Computational Comparability
Mixed evidence for altered learning and decision-making processes in AN highlights the need for reliable experimental paradigms. Inconsistent findings across studies could be the result of methodological differences, arising from the fact that studies use a range of different tasks, models and methods for parameter estimation. One way to increase the comparability of findings as the field advances could involve the introduction of a shared set of models and reporting criteria, including the assumptions of the fitting method used (for example, whether it guarantees convergence to true values or relies on approximations like variational Bayes).
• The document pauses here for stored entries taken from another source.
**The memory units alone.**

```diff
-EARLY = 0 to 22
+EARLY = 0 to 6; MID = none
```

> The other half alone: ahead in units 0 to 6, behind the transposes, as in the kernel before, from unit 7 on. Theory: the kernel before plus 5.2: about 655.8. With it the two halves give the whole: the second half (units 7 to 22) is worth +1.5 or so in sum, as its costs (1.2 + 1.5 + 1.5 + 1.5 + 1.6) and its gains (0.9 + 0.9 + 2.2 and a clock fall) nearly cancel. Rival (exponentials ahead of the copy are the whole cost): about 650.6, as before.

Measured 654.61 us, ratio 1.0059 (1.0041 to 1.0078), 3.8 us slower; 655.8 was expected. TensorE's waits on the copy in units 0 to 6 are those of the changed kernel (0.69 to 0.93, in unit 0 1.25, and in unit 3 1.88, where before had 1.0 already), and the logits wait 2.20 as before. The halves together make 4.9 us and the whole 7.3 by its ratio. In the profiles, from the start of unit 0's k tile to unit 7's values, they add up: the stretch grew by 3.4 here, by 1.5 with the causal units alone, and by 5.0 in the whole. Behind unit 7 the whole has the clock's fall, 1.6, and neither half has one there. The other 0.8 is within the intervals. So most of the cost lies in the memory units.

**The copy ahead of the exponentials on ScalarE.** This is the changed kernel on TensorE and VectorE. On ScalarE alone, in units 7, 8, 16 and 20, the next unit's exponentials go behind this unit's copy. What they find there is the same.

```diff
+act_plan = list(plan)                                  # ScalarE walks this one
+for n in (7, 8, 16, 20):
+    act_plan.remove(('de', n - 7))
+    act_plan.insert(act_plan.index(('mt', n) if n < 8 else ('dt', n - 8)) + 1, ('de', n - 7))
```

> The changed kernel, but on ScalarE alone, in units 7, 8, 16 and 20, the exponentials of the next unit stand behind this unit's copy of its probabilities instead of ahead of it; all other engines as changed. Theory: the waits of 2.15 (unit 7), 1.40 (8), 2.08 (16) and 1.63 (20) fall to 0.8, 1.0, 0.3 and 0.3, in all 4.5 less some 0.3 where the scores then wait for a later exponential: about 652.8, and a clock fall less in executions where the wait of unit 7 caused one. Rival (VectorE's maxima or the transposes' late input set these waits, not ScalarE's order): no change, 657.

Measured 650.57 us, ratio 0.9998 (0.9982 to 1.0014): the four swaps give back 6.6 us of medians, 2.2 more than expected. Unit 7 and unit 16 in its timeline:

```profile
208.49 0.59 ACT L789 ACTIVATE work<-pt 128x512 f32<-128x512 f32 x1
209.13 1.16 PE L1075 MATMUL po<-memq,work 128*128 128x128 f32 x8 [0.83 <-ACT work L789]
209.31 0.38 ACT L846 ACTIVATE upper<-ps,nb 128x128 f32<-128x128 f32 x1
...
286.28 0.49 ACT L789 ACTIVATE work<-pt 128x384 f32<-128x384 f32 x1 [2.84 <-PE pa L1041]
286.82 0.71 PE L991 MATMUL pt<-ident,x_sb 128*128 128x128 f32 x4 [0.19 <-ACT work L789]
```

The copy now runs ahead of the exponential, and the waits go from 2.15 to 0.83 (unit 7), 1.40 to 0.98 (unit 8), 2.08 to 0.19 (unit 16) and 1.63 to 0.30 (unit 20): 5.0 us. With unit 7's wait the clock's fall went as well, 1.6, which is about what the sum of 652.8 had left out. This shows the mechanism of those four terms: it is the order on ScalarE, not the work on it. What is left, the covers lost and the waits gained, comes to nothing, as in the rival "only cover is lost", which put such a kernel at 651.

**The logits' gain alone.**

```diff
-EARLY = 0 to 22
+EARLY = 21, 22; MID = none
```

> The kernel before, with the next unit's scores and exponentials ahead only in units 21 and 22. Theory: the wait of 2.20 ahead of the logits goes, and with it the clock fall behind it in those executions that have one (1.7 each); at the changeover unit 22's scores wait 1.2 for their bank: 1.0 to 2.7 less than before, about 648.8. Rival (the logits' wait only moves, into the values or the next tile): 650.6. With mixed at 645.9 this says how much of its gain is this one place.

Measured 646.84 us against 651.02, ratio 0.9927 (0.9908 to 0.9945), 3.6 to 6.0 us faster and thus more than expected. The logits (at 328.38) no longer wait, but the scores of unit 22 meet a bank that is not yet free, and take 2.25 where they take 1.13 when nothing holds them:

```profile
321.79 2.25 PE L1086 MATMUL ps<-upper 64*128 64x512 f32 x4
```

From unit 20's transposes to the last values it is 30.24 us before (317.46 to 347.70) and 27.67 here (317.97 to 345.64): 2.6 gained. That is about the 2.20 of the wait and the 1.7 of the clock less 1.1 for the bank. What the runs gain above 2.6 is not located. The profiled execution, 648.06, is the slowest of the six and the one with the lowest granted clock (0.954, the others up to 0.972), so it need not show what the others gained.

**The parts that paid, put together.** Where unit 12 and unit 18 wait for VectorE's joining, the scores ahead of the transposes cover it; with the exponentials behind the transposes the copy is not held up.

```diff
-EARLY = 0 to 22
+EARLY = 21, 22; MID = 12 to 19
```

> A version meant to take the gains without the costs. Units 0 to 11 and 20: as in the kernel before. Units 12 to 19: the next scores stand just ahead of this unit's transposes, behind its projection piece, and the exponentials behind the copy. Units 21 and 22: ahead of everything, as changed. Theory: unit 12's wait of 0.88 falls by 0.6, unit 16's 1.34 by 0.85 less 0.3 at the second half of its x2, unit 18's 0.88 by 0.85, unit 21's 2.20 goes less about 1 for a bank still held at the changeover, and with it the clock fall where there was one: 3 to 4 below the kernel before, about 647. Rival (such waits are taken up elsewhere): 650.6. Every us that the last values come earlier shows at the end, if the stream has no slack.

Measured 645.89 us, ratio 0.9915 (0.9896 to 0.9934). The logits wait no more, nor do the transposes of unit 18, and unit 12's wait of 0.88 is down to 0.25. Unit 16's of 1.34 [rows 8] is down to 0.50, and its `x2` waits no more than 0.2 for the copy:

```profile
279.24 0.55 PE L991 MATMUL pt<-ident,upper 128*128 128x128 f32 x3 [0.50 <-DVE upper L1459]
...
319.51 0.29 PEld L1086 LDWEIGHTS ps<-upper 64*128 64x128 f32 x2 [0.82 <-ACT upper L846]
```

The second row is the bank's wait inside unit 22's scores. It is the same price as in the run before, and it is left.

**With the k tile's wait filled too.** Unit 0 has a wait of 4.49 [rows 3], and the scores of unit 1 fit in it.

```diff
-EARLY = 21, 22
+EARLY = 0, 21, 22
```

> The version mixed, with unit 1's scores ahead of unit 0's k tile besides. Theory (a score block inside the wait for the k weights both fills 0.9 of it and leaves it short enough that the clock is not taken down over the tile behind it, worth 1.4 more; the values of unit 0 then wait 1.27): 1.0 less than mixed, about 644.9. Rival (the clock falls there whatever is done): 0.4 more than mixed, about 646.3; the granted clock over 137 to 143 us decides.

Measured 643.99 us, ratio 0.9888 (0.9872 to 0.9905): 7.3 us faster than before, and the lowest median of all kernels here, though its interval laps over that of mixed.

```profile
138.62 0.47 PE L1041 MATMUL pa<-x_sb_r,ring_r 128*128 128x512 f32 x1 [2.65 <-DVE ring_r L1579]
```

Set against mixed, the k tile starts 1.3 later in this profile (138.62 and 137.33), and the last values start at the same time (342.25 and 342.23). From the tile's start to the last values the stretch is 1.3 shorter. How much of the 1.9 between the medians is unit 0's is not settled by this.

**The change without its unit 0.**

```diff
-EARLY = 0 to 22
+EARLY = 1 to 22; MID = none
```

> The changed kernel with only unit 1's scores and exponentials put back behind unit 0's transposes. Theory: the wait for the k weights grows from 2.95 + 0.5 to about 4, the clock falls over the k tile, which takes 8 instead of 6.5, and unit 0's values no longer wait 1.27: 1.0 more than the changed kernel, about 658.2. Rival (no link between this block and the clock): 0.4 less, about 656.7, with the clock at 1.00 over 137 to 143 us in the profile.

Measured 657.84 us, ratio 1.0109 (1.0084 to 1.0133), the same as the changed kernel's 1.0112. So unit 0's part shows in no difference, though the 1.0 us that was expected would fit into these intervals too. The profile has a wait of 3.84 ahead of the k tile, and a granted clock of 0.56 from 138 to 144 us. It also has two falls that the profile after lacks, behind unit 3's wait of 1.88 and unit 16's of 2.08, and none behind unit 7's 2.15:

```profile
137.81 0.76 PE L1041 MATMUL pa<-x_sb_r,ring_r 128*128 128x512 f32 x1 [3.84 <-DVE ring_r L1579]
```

This way, new findings could be compared against a common baseline. A second possible explanation for mixed findings relates to an assumption often held in computational studies, which is that computational parameters have similar interpretations in different contexts. However, values of computational parameters and their interpretation might vary across time (Hauser et al., 2015) and tasks (Eckstein et al., 2022). The accurate interpretation of group differences in parameter values is particularly consequential for studies with clinical populations, such as AN, in which the eventual goal is to inform avenues for treatment. To enable a more nuanced investigation of computational processes driving AN, future work could test how the same sets of individual and group-averaged parameters change across different tasks, to better understand how these parameters should be interpreted in light of various task demands.
Limitations
This review used systematic search and inclusion criteria to identify computational psychiatry studies of AN. The first search step used the terms ‘(‘anorexia’ OR ‘eating disorder’) AND (‘computational psychiatry’ OR ‘computational model’) for PubMed, Embase, Web of Science and Google scholar, and the terms ‘anorexia’ AND (‘computational psychiatry’ OR ‘computational model’) for OSF preprints. These initial search terms were deliberately broad to avoid presupposing or predefining specific models or tasks. While this approach was able to capture key papers from the field, we cannot guarantee it was fully exhaustive, as the terms above could be absent from the title or abstract of otherwise relevant studies. Including more specific search terms at the first step, such as ‘reinforcement learning’ or ‘delay discounting’, could ensure a more exhaustive procedure for future reviews on computational psychiatry studies in AN.
Conclusion
In this systematic review, we have outlined the current landscape of computational psychiatry in the context of AN by describing recent efforts to integrate computational neuroscience with the study of cognition and behaviour in AN. These efforts fall into five major themes: 1) reinforcement learning; 2) value-based decision-making; 3) model-based and model-free control over behaviour; 4) cognitive flexibility; and 5) theory-based accounts. While computational changes in AN have been reported in all five areas, results across studies remain variable. Moreover, very few studies have found associations between computational changes and condition severity or recovery status. Developing robust models, with a focus on how computational changes are related to clinical measures, remains an important objective for the field to bridge computational insights and clinical practice.
Acknowledgements
We acknowledge financial support by the Max Planck Institute for Human Development.
Competing Interests
The authors have no competing interests to declare.